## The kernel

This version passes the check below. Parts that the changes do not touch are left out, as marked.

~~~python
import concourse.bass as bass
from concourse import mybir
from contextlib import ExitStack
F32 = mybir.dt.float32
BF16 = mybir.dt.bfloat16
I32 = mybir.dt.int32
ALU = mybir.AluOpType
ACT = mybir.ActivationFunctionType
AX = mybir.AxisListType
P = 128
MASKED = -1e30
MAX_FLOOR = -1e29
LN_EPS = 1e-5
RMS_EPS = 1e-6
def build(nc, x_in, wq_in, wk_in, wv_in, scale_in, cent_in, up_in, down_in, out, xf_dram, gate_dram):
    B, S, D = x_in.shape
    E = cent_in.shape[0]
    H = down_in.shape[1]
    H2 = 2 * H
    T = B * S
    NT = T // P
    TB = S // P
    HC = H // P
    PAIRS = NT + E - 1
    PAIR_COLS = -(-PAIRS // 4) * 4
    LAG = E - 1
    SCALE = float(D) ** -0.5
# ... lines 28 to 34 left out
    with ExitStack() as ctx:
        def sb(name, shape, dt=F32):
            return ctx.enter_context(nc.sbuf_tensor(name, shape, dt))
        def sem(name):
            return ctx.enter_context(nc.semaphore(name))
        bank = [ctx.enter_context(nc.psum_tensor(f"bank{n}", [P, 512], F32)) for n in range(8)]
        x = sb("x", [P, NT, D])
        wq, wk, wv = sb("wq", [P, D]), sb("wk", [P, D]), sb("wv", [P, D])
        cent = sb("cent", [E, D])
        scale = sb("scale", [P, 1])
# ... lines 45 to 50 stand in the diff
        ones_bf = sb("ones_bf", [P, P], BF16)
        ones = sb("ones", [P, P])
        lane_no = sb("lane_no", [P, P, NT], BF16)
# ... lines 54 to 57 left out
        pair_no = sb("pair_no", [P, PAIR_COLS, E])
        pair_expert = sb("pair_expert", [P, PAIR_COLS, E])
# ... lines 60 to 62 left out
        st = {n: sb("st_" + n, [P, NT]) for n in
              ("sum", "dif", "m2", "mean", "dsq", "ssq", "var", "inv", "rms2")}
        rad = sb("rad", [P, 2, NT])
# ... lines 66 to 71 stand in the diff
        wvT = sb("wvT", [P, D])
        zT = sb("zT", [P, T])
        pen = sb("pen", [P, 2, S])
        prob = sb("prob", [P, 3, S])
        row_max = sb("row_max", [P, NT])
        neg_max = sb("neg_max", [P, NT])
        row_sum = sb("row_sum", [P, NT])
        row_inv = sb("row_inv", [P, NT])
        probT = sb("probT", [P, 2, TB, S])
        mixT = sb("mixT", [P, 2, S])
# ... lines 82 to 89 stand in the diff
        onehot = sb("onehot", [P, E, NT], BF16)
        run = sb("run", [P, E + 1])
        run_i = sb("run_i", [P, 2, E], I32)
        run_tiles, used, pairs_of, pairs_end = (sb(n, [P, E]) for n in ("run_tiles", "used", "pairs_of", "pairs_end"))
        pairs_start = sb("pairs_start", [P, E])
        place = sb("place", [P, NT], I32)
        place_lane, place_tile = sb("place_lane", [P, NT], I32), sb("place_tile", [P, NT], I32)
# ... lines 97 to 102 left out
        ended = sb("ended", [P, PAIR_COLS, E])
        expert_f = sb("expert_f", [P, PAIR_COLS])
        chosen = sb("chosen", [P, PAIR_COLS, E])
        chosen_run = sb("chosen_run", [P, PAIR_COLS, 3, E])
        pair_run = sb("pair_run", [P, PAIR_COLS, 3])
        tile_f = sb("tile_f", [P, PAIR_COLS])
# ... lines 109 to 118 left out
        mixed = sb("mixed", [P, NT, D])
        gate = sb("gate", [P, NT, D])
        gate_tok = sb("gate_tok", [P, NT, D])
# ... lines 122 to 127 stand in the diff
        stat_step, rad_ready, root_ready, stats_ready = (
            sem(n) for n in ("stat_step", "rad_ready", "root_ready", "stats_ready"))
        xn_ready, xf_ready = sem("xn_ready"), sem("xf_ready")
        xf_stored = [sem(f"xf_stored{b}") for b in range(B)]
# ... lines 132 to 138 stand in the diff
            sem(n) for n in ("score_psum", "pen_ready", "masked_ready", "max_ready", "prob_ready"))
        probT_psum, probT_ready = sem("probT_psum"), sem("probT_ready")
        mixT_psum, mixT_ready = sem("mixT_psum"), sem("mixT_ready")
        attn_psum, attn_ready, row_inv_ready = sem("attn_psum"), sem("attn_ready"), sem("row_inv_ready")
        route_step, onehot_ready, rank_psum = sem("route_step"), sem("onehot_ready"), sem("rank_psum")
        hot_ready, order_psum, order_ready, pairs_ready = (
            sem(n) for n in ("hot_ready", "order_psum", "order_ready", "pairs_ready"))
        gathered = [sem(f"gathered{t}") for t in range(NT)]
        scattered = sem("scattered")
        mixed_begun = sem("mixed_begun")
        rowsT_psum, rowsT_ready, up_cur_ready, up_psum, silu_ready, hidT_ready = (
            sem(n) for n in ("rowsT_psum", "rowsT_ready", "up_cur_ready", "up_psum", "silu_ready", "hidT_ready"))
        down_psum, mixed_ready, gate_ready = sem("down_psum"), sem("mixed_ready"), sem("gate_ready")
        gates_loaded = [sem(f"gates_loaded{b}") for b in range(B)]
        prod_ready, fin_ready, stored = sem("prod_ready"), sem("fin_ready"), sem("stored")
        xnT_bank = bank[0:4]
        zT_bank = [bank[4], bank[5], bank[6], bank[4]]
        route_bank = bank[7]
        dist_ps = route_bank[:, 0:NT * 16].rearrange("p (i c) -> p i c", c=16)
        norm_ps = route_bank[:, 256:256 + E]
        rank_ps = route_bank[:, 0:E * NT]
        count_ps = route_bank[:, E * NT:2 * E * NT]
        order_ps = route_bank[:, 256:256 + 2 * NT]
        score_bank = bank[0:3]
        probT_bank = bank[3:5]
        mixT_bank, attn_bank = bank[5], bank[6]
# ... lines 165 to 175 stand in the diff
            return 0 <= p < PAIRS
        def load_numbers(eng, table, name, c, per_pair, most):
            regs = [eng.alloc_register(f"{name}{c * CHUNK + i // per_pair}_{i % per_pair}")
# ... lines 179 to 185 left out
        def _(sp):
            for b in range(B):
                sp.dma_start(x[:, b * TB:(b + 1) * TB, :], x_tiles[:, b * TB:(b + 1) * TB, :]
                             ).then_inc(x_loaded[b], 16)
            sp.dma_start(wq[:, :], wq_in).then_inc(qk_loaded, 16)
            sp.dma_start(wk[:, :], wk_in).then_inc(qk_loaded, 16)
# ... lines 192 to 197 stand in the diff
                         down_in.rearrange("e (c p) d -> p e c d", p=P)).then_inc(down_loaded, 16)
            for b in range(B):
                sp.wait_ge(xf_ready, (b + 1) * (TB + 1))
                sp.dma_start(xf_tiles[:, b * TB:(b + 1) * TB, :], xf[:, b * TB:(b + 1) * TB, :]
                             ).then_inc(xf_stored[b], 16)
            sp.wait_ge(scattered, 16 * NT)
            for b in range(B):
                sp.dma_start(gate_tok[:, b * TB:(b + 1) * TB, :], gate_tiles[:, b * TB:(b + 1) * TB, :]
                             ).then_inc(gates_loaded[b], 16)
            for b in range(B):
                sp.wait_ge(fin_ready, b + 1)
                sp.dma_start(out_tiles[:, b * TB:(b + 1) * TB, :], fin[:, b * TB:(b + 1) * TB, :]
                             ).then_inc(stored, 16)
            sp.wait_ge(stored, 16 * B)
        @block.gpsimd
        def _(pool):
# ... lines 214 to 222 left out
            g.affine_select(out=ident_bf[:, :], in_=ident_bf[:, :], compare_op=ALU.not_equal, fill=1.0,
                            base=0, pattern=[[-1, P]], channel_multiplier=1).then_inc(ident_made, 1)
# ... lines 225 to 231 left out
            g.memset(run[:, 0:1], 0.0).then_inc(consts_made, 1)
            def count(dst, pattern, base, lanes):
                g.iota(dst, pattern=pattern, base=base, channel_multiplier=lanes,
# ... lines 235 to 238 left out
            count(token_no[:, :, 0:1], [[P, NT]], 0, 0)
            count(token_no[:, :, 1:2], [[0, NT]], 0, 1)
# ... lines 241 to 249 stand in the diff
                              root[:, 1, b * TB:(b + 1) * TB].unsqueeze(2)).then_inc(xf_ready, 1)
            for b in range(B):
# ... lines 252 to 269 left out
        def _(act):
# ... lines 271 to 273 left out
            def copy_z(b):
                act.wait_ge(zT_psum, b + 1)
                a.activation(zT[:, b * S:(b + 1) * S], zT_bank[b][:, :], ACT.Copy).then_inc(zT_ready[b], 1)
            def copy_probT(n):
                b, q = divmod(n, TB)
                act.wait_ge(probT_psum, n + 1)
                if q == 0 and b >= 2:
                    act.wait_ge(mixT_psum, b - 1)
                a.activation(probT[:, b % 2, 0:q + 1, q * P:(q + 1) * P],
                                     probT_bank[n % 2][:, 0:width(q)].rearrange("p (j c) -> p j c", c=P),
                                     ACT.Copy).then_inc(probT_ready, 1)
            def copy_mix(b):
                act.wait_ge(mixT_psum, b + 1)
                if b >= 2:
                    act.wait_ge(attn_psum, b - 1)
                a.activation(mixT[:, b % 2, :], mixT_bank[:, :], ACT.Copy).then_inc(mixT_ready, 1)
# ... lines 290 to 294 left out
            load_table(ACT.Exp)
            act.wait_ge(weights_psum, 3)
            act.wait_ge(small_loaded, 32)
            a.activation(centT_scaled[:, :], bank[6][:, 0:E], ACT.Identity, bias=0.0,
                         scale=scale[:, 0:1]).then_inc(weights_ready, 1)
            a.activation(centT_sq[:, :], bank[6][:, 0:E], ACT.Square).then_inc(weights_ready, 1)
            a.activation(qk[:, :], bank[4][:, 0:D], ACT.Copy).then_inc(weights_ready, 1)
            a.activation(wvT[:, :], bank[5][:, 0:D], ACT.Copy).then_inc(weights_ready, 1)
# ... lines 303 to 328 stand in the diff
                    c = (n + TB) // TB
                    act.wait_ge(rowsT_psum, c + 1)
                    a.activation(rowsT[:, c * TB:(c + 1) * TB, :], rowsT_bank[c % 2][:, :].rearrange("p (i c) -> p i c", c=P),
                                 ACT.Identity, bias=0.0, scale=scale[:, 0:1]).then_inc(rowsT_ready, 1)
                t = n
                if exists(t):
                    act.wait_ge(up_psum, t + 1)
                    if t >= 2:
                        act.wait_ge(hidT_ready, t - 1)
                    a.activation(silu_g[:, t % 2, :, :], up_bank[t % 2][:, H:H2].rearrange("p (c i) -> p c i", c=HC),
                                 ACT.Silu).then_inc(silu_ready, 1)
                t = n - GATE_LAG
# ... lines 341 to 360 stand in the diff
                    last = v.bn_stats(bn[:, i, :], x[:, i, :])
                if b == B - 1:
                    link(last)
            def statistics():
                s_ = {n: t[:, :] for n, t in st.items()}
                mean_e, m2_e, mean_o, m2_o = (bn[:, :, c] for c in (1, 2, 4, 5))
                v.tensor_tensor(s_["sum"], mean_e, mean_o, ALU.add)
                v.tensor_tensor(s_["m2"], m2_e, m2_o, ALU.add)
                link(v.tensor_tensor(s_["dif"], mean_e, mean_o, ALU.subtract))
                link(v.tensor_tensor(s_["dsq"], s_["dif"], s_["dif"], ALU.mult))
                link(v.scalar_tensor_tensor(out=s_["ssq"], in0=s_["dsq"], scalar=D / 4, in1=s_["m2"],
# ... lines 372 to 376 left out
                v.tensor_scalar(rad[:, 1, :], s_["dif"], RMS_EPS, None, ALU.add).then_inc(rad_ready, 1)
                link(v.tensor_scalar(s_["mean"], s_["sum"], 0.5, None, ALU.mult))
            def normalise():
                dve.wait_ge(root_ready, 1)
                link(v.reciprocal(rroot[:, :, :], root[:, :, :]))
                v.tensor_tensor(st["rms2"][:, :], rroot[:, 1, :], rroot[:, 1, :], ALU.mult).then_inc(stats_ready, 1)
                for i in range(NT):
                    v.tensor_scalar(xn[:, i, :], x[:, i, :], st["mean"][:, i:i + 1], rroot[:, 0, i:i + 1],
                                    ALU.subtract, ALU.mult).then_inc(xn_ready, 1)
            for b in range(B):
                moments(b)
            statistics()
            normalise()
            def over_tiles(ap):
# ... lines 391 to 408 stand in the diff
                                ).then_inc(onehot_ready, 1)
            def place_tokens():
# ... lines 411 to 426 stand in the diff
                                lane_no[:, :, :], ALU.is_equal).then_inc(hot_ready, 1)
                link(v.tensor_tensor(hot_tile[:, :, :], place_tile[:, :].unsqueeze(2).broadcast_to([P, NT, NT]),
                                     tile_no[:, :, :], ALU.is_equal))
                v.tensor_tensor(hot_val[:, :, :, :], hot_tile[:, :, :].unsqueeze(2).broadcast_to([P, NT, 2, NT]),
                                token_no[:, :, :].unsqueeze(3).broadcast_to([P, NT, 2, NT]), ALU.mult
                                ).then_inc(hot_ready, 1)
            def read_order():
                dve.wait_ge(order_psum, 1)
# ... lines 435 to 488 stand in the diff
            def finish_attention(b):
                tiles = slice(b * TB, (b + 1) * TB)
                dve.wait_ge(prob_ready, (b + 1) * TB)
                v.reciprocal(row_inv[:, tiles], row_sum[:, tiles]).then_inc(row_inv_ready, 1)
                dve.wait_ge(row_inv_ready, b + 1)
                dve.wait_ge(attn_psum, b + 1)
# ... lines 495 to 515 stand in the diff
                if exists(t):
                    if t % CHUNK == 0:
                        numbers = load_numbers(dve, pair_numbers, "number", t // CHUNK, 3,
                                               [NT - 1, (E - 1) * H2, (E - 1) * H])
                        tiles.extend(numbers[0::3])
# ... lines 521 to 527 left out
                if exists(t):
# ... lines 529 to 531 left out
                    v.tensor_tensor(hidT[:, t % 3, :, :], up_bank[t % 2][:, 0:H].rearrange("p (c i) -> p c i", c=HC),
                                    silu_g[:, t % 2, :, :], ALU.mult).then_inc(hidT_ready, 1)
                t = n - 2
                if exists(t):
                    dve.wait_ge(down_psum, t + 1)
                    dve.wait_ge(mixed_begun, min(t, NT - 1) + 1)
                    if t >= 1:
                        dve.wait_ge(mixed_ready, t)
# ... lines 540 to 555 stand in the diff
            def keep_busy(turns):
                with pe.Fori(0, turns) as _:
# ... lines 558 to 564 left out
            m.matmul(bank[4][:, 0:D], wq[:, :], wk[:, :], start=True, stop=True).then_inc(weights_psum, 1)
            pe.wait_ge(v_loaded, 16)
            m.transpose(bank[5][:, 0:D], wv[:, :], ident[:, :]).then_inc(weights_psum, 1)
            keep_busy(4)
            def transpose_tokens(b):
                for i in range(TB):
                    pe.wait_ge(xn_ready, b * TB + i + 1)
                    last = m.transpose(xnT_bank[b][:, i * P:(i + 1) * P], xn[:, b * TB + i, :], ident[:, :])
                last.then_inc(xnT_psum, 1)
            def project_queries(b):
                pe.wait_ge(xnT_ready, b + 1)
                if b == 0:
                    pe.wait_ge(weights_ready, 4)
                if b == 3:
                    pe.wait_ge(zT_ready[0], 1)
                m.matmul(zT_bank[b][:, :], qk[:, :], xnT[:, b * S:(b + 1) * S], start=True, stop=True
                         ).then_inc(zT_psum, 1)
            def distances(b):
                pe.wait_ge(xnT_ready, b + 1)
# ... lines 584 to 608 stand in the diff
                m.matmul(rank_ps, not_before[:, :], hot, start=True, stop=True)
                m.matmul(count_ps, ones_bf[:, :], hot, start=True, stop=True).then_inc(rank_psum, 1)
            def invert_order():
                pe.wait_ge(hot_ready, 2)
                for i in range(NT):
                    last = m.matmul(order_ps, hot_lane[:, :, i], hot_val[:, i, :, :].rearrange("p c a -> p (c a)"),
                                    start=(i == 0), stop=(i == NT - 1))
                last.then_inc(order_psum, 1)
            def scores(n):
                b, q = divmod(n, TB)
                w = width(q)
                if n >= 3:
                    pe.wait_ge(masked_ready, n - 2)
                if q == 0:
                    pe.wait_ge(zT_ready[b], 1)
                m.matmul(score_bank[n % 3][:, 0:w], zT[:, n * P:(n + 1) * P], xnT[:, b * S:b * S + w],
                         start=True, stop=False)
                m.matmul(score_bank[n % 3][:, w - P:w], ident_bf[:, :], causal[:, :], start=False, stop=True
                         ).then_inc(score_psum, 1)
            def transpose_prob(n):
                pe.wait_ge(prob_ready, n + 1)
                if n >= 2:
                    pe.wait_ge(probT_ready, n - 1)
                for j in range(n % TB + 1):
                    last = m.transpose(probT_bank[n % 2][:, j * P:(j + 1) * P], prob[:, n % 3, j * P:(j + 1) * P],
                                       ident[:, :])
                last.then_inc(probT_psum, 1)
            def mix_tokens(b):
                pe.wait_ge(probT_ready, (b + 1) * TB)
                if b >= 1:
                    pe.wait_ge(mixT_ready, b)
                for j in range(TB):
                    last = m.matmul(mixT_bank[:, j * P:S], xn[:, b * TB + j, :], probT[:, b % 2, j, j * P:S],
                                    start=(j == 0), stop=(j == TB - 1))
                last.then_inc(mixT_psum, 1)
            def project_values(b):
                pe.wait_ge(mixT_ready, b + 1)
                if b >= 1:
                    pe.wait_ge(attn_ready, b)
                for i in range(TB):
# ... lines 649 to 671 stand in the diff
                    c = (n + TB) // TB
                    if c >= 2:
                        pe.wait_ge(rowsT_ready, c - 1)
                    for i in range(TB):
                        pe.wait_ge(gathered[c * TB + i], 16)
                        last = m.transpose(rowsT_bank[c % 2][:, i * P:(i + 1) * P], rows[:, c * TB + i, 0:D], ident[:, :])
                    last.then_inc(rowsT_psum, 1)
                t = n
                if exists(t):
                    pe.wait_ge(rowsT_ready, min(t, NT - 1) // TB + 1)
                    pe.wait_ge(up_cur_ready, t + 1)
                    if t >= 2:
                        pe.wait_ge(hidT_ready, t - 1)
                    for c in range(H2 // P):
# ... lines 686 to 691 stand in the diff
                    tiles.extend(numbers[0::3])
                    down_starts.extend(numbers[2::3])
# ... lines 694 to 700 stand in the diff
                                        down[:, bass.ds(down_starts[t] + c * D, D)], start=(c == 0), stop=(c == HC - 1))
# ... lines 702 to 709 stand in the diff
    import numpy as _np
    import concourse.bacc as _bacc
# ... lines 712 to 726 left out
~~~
# # # # # # #
◆ ACTIVITY:
Working from the data above, extract solely the lines from the one containing "t in range(NT)]" through the one containing "up_psum, silu_ready, hidT_ready", exactly as they appear, both included.

◆ EXERCISE OUTPUT:
        gathered = [sem(f"gathered{t}") for t in range(NT)]
        scattered = sem("scattered")
        mixed_begun = sem("mixed_begun")
        rowsT_psum, rowsT_ready, up_cur_ready, up_psum, silu_ready, hidT_ready = (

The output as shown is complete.